Last Updated:Mar 28, 2026

PolarDB-X is MySQL-protocol compatible, so you can connect to it using Data Management (DMS), the MySQL CLI, any MySQL-compatible GUI client, or application code written in Java, Python, or Go.

Choose a connection method

Use the table below to identify the right method for your environment:

EnvironmentRecommended method
Alibaba Cloud console, no local client neededDMS
Local GUI tool preferredMySQL Workbench or another GUI client
Command line preferredMySQL CLI
Connecting from application codeJava, Python, or Go driver

Prerequisites

Before you begin, make sure you have:

  • The database endpoint and port for your instance — go to the PolarDB for Distributed console, click the instance ID in the Instances list, and find both values under Basic Information > Connection Information

    Internal endpoints cannot be used from a virtual host or Simple Application Server.

    Choose the right endpoint type:

    Endpoint typeWhen to use
    Internal endpointYour Elastic Compute Service (ECS) instance and PolarDB-X instance are in the same Virtual Private Cloud (VPC). Provides the best performance.
    Public endpointConnecting from an on-premises machine or an ECS instance in a different VPC. Click Apply for Public Endpoint to get one. Internet access works but does not provide optimal performance.

    image

  • A database account — create one if you have not done so

  • An IP whitelist configured for the instance — go to Configuration Management > Security Management and add the IP address or CIDR block of your client. For full instructions, see Configure whitelists If your network uses a proxy, the IP returned above may not be your actual public IP. In that case, add 0.0.0.0/0 to the whitelist temporarily, connect to the instance, run SHOW PROCESSLIST; to find your real IP, add it to the whitelist, then remove 0.0.0.0/0.

    Warning

    The 0.0.0.0/0 CIDR block allows access from all IP addresses. Remove it from the whitelist as soon as you have identified your actual IP.

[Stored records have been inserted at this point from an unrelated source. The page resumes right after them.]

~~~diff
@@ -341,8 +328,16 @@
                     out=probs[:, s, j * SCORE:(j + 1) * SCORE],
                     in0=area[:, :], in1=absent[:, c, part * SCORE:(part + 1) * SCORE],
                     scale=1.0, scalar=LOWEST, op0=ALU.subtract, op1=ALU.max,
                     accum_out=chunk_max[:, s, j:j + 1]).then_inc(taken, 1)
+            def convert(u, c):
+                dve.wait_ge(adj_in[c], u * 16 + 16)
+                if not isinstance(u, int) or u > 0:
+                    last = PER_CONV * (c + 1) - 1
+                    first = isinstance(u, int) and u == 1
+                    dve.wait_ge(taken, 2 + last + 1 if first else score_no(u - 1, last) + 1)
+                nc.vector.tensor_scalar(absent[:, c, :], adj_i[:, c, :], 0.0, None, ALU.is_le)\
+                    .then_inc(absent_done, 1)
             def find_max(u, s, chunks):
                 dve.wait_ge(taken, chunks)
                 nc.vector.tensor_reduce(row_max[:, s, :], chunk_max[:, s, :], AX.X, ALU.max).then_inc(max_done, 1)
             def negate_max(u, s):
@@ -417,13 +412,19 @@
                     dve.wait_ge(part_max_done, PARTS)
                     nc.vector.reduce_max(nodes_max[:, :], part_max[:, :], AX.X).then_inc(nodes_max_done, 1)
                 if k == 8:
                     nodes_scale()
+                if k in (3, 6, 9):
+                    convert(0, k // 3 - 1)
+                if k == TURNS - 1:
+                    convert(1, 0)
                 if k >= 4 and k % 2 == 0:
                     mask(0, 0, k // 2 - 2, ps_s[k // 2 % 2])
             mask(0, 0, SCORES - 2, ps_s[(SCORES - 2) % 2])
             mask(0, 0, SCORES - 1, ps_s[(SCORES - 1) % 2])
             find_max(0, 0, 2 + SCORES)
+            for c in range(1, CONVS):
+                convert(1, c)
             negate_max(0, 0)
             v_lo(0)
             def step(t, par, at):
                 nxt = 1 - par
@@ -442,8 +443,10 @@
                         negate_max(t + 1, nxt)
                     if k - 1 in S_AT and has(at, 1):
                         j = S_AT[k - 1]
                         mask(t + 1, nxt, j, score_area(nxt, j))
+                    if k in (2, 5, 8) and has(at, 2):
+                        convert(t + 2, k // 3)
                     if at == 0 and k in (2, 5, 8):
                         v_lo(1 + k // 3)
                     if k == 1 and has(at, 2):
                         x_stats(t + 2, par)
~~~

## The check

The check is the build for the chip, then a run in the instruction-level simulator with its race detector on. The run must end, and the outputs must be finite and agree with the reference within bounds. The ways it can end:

    Finding your public IP address:

    OSCommand
    Linux / macOScurl ifconfig.me
    Windowscurl ip.me

    image

    image

Connect using DMS

Data Management (DMS) is a browser-based management tool provided by Alibaba Cloud. It covers data management, schema management, user authorization, security audit, data trends, data tracking, BI charts, performance optimization, and server management — no additional client software needed.

  1. In the PolarDB for Distributed console, click the instance ID, then click Log On To Database in the upper-right corner.

    image

  2. Enter your Database Account and Database Password, then click Logon.

    Click Test Connection before logging on to verify your credentials. If the test fails, check the account and password you entered. DMS automatically adds its server IP addresses to the ApsaraDB whitelist. If the addresses are not added automatically, add them manually. By default, the control mode is Flexible Management when you first log on to DMS. To change it after logging on, see Modify instance information and Control modes.

    image

  3. After you log on, the instance appears in Instances Connected in the left navigation pane.

    image

Connect using a GUI client

PolarDB-X works with any MySQL-compatible GUI client. Recommended options:

  • MySQL Workbench (recommended)

  • SQLyog

  • Sequel Pro

  • Navicat for MySQL

GUI clients support standard CRUD and DDL operations. Advanced client-specific features may not be supported by PolarDB-X.

The following steps use MySQL Workbench 8.0.29. Other clients follow a similar pattern.

  1. Download and install MySQL Workbench.

  2. Open MySQL Workbench and choose Database > Connect to Database.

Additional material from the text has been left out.